Frequently asked questions
- What is a strangle on TFX?
- A strangle on TFX is the strangle strategy applied to TFX (stock). The strategy is structurally neutral / high-volatility (long premium, OTM): A long strangle buys an OTM call and an OTM put at offset strikes, cheaper than a straddle but requiring a larger underlying move to profit since both wings start out-of-the-money. With TFX stock trading near $130.37, the strikes shown on this page are snapped to the nearest listed TFX chain strike and the premiums come straight from the end-of-day bid/ask midpoint.
- How are TFX strangle max profit and max loss calculated?
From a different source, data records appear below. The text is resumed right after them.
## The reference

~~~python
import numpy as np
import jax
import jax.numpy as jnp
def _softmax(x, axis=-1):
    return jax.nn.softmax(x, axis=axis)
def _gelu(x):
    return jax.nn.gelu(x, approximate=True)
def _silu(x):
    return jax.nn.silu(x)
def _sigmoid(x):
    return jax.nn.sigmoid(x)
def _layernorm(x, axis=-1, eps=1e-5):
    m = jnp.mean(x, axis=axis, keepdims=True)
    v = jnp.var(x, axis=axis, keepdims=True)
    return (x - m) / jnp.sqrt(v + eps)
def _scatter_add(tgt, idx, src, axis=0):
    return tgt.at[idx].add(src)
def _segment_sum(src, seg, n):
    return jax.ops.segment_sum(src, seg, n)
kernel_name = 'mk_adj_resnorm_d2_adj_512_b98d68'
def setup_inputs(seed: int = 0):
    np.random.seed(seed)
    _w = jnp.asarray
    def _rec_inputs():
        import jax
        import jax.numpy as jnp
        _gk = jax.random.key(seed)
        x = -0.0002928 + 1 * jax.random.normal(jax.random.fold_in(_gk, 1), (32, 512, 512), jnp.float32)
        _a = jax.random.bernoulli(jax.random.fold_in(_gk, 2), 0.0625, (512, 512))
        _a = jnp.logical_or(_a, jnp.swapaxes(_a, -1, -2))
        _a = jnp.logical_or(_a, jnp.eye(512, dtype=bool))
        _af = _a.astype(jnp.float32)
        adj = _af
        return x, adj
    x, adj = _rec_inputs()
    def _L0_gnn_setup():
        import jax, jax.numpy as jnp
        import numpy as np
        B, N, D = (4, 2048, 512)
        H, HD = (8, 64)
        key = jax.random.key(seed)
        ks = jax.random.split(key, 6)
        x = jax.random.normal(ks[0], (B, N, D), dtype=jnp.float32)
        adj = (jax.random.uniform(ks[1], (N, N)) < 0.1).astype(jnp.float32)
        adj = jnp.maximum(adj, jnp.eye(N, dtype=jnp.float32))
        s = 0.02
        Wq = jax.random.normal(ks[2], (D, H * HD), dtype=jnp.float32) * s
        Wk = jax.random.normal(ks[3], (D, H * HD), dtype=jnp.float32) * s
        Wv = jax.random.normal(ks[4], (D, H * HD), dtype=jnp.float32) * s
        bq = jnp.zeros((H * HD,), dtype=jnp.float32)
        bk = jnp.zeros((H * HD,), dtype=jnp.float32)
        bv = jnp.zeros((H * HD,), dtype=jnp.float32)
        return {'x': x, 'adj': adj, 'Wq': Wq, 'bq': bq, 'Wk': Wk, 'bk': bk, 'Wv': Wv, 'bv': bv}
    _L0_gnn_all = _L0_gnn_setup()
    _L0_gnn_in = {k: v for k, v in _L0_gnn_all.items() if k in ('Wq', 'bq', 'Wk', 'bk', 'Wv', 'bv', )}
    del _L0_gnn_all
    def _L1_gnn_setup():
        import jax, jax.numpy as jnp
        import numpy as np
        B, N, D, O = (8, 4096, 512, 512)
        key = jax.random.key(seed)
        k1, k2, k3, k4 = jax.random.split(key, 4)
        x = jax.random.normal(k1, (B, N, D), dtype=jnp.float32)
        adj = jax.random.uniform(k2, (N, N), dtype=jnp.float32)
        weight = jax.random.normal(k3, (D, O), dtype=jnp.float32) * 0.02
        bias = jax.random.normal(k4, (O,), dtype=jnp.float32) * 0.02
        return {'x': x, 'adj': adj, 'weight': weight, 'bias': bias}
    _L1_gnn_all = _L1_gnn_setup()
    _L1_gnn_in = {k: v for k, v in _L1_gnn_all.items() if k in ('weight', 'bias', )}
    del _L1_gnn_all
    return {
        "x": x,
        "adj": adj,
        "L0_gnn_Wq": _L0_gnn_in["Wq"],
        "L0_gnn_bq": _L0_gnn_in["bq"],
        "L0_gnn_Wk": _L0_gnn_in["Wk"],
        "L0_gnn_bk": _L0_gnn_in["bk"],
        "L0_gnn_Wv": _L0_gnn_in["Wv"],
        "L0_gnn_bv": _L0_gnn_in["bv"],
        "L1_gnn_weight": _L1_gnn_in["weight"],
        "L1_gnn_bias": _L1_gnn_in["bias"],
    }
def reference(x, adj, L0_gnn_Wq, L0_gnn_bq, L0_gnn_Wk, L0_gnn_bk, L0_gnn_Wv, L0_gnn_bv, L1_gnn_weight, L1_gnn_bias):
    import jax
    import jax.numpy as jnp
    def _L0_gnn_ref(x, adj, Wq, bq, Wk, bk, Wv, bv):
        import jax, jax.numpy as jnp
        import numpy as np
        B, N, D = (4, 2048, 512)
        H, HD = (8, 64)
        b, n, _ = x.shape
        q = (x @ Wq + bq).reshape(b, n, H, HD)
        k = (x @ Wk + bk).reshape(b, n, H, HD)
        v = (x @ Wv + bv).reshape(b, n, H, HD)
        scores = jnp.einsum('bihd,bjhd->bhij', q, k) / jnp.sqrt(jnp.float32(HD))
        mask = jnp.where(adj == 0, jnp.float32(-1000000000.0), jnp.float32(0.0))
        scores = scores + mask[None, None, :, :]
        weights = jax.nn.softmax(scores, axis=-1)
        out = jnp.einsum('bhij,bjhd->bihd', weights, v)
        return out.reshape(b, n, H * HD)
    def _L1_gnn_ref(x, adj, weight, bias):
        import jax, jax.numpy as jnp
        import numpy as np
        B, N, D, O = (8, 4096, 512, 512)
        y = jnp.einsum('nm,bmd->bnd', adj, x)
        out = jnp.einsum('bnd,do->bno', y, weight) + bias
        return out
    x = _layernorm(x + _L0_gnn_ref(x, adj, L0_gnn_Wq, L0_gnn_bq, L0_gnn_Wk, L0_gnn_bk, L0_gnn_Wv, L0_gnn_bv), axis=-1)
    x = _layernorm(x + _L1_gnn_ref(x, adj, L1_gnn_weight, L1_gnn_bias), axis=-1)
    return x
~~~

- Upside max profit is unbounded; downside max profit is bounded at the put strike minus the combined debit (reached at zero). Max loss equals the combined debit times 100 (reached anywhere between the two OTM strikes). Two breakevens at call-strike plus debit and put-strike minus debit. For the TFX strangle priced from the end-of-day chain at a 30-day expiry (ATM IV 38.10%), the computed maximum profit is unbounded per contract and the computed maximum loss is -$770.00 per contract. Live intraday quotes will differ as the chain moves through the trading session.
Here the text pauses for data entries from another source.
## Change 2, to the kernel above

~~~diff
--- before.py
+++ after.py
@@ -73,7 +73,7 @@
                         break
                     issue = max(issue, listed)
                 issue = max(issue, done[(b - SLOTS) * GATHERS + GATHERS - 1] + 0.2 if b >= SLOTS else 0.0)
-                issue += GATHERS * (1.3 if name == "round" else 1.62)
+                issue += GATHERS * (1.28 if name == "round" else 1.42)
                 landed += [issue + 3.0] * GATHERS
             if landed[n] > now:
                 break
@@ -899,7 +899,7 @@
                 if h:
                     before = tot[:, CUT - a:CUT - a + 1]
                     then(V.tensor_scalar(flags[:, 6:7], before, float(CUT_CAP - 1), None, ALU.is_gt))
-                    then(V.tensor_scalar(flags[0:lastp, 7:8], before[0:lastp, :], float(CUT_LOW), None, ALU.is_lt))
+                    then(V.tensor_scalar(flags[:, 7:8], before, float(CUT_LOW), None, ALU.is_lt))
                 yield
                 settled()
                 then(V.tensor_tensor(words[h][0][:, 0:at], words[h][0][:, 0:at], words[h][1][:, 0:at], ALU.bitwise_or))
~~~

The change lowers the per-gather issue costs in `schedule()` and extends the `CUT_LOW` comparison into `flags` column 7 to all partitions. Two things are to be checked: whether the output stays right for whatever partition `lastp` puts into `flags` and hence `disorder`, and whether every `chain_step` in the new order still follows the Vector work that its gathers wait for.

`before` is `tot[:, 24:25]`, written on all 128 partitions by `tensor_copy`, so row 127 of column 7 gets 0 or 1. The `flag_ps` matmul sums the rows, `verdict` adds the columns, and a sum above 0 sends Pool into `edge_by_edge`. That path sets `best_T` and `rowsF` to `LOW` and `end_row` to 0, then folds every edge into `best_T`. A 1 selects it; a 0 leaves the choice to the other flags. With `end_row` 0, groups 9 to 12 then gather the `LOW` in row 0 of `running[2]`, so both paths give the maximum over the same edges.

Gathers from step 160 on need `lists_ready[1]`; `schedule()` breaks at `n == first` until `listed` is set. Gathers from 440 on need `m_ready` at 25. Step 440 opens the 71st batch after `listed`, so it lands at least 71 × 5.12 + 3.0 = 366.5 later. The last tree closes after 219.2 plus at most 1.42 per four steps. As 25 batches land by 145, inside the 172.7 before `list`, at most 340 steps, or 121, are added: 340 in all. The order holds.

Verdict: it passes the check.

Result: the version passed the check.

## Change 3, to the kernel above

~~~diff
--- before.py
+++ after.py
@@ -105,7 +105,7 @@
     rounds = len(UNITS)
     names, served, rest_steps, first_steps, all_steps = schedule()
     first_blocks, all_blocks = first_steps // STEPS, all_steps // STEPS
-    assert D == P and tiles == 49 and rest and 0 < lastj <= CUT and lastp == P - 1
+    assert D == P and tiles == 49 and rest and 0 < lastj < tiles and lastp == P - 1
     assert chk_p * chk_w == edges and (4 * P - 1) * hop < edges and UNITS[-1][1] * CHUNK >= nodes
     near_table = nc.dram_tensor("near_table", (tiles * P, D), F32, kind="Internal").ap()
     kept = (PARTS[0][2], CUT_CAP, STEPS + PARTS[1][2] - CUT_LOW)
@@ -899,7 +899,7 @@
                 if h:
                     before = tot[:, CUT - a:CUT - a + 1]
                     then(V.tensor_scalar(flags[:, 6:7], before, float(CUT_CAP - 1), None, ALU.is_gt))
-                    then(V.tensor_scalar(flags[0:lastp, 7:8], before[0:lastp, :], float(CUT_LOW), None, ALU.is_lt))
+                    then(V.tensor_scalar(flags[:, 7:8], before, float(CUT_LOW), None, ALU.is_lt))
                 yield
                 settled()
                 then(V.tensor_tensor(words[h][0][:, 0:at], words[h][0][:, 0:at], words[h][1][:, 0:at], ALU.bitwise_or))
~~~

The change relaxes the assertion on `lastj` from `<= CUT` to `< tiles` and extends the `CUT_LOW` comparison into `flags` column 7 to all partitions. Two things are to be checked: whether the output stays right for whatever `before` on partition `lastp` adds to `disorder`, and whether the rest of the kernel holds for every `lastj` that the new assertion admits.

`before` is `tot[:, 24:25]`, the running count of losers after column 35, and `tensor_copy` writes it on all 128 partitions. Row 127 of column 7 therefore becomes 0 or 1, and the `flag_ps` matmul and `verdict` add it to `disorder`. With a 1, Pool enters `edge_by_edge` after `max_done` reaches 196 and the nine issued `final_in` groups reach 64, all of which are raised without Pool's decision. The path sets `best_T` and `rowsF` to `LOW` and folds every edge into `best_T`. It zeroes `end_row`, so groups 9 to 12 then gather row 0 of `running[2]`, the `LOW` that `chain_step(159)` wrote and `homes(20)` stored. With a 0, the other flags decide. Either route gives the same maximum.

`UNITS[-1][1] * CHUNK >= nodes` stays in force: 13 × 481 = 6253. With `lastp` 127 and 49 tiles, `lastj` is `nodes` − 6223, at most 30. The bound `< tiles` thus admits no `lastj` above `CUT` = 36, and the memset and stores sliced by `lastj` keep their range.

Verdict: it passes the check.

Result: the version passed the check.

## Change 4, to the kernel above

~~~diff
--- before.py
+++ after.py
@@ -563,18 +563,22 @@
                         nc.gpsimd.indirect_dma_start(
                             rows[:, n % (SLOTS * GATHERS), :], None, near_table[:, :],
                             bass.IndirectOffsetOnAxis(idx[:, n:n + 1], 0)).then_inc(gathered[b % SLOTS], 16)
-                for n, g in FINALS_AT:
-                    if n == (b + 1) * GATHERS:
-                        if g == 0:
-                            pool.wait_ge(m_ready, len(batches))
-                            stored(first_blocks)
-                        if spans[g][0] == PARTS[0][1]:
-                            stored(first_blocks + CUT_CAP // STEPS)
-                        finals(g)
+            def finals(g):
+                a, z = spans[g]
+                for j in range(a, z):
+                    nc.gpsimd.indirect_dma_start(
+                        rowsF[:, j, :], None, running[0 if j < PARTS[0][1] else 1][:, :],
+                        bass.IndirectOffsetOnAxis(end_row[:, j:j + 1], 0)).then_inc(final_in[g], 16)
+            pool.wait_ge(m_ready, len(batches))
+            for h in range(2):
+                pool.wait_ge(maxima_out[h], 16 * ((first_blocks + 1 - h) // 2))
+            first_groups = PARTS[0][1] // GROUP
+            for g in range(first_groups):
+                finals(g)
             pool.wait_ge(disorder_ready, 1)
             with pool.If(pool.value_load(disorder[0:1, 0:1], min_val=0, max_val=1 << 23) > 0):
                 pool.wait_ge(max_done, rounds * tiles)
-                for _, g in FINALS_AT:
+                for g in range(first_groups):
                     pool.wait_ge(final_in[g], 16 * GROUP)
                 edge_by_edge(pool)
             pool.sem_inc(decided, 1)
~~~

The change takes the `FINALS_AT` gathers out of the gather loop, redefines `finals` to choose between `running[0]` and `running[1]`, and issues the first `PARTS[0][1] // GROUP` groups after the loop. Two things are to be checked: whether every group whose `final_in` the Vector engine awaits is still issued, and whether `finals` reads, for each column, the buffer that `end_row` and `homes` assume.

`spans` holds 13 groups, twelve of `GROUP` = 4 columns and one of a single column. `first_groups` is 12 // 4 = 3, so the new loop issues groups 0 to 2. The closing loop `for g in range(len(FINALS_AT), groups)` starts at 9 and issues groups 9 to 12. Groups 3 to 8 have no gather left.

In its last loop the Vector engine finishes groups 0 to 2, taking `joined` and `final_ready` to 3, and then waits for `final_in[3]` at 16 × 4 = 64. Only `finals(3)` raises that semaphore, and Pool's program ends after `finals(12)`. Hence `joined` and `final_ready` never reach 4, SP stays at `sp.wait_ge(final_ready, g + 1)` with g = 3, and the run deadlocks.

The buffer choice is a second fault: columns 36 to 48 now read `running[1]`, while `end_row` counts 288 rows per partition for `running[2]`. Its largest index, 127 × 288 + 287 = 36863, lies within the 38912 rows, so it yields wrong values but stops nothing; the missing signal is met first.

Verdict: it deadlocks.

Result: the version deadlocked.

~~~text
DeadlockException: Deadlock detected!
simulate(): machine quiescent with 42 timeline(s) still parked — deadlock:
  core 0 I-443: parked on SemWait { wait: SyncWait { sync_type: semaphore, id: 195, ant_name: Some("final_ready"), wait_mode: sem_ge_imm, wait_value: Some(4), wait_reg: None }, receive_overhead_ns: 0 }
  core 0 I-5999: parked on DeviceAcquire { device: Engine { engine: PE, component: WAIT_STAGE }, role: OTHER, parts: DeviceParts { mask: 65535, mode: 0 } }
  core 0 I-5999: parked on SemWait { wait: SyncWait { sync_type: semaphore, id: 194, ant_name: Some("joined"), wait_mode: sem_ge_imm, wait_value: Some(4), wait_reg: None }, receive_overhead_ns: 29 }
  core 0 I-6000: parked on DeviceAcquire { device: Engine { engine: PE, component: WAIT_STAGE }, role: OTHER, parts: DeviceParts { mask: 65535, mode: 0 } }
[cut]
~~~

- What is the breakeven for a TFX strangle?
- The breakeven for the TFX strangle priced on this page is roughly $117.30 and $142.70 at expiration, derived from end-of-day chain premiums. Breakeven is the underlying price at which the strategy's P&L crosses zero ignoring transaction costs and assignment risk. The current TFX market-implied 1-standard-deviation expected move is approximately 10.92%; if the move sits well outside the breakeven distance, the structure's risk-reward becomes correspondingly tighter.
- When should you consider a strangle on TFX?
- Strangles on TFX are the cheaper cousin of the straddle - traders use them when they want a large directional move but are willing to give up the inner-strike sensitivity in exchange for a lower up-front debit on the TFX chain.
- How does current TFX implied volatility affect this strangle?
- TFX ATM IV is at 38.10% with IV rank near 4.41%, which is on the low end of its 1-year range. Premium-buying structures (long call, long put, debit spreads) are relatively cheap in this regime; premium-selling structures collect less credit per unit risk.